JAKARTA, KOMPAS.com — Wakil Ketua Komisi Pemberantasan Korupsi (KPK) Laode M Syarief mengatakan bahwa dalam waktu dekat, KPK akan melakukan pemeriksaan terhadap empat anggota polisi yang merupakan ajudan Sekretaris Mahkamah Agung (MA) Nurhadi.
Keempat anggota polisi itu dijadikan saksi dalam kasus dugaan suap yang melibatkan panitera Pengadilan Negeri Jakarta Pusat.
"Empat saksi itu dalam waktu dekat akan ditindaklanjuti dan pelaksanaannya oleh Direktur Penyidikan," ujar Laode saat ditemui di Gedung KPK, Jakarta, Rabu (15/6/2016).
Laode mengatakan, saat ini KPK yang diwakili oleh Direktur Penyidikan terus berkoordinasi dengan Mabes Polri untuk menentukan apakah keempat anggota polisi tersebut akan diperiksa di Jakarta atau Poso.
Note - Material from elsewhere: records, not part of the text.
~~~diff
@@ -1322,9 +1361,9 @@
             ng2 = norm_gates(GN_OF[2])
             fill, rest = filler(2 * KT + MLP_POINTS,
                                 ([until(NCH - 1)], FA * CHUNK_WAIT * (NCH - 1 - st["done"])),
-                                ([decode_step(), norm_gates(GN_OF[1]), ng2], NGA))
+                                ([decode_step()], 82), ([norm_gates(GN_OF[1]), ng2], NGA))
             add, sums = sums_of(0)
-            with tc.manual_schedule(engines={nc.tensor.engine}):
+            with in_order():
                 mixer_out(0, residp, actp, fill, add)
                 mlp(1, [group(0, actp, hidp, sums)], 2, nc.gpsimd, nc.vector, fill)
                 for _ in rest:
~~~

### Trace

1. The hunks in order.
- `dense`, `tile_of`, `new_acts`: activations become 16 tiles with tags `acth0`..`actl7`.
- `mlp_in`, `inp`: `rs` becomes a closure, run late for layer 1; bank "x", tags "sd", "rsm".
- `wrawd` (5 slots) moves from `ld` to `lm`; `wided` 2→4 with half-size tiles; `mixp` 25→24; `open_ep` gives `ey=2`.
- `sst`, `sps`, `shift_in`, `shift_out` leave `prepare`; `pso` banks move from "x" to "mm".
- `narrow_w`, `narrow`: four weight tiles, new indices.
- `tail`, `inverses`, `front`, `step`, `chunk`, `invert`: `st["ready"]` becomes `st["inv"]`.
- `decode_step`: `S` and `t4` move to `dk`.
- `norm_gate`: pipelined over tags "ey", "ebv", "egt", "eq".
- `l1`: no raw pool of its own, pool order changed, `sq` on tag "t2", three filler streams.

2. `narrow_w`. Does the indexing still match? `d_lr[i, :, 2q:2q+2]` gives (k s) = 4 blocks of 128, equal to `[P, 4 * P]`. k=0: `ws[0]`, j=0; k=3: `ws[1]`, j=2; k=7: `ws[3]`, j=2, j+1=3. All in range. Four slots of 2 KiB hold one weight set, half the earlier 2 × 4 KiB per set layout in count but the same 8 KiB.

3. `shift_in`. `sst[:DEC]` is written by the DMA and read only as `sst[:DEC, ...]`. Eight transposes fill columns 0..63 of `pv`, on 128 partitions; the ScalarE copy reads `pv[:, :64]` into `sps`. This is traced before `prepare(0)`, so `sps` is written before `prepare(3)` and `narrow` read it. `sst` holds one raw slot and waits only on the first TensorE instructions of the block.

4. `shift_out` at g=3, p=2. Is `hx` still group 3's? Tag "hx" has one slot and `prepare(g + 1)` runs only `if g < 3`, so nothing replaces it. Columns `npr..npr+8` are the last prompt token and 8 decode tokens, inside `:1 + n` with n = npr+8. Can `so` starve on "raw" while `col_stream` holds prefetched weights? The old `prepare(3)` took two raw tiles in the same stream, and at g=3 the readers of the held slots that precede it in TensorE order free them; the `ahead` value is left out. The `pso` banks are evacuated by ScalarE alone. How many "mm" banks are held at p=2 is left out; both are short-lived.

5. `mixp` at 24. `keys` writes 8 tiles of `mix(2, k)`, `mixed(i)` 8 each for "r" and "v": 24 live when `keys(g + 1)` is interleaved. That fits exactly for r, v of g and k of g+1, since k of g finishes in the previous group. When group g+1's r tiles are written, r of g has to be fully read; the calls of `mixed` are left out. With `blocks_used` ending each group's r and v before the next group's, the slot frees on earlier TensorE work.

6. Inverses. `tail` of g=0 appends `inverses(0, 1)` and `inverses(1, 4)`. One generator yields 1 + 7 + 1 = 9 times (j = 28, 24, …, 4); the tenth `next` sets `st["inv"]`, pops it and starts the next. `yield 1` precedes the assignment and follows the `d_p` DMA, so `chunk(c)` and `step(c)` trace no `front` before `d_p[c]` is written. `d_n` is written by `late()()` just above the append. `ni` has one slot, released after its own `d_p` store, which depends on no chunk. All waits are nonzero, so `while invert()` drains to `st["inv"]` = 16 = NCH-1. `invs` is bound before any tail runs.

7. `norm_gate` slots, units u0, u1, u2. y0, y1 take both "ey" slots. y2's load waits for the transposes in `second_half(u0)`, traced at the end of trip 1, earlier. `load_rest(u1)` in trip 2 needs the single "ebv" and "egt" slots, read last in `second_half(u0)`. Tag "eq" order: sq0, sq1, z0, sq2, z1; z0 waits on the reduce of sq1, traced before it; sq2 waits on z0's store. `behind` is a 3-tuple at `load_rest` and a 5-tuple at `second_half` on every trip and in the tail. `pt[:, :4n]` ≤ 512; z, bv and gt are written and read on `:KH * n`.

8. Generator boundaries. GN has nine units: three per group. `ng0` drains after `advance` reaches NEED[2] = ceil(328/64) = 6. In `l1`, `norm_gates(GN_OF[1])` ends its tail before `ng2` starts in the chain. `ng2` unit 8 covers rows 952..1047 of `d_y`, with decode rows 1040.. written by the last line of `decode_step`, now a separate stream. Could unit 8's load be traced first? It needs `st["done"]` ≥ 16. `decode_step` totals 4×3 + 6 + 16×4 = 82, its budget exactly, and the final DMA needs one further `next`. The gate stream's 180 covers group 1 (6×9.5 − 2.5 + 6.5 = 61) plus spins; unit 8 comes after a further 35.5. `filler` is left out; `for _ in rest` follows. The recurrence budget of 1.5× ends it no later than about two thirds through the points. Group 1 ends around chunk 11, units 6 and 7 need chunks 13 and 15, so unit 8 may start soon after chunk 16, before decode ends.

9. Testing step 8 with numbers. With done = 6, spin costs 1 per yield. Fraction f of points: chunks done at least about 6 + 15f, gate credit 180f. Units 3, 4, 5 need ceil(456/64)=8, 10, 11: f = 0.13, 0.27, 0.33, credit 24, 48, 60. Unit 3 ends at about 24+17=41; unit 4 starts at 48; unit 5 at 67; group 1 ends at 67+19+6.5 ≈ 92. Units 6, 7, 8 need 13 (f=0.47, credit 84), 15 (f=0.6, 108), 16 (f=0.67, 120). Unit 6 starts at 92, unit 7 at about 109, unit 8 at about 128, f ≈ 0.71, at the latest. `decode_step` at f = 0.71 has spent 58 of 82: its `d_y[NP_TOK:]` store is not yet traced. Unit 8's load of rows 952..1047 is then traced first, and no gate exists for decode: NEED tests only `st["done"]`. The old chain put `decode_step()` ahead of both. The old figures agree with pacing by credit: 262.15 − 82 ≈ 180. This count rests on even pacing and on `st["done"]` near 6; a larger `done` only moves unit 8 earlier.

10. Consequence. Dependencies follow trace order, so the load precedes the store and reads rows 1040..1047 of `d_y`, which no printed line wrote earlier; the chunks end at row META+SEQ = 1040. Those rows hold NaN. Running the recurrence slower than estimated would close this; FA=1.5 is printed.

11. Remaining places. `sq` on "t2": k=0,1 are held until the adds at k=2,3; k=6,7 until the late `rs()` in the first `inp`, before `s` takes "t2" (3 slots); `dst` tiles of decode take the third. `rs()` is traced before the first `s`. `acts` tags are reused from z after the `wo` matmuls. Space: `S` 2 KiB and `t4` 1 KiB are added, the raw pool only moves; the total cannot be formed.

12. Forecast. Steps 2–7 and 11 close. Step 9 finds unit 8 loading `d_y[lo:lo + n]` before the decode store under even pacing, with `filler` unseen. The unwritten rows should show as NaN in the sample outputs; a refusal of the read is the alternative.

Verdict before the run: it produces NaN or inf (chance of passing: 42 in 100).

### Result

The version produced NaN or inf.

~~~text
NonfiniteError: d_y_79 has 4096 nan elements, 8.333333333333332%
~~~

"Itu tergantung hasil pertemuan Direktur Penyidikan dengan Mabes Polri apakah diperiksa di Jakarta atau di Poso. Saya belum tahu hasil dari pertemuan tersebut," kata dia.
(Baca: Dalami Keterlibatan Sekretaris MA, Empat Polisi Akan Diperiksa di Poso)
Keempat polisi tersebut merupakan anggota Brimob yang juga bekerja sebagai ajudan Nurhadi. Keterangan para anggota kepolisian tersebut dibutuhkan karena diduga mengetahui keterlibatan Nurhadi dalam kasus suap PN Jakarta Pusat.
Sebelumnya, Pelaksana Harian Kepala Biro Humas KPK Yuyuk Andriati menginformasikan bahwa empat polisi tersebut dikabarkan sedang bertugas dalam Operasi Tinombala di Poso, Sulawesi Tengah.
Nurhadi diduga terlibat dalam kasus suap perkara hukum yang melibatkan panitera Pengadilan Negeri Jakarta Pusat. Sebelumnya, Nurhadi sudah pernah diperiksa oleh KPK pada 24 Mei, 30 Mei, dan 3 Juni 2016.
(Baca: Sekretaris MA Nurhadi Klaim Uang Rp 1,7 Miliar yang Disita KPK Milik Pribadi)
KPK sudah mencegah Nurhadi untuk bepergian ke luar negeri dan menggeledah rumahnya di Jalan Hang Lekir pada 21 April 2016 dan menemukan uang total Rp 1,7 miliar yang terdiri dari sejumlah pecahan mata uang asing yang diduga terkait dengan pengurusan sejumlah kasus.
Dalam perkara suap PN Jakpus, KPK menetapkan dua tersangka, yaitu panitera/sekretaris PN Jakpus Eddy Nasution dan pegawai PT Arta Pratama Anugerah, Doddy Aryanto Supeno, setelah operasi tangkap tangan (OTT) terhadap keduanya pada 20 April 2016.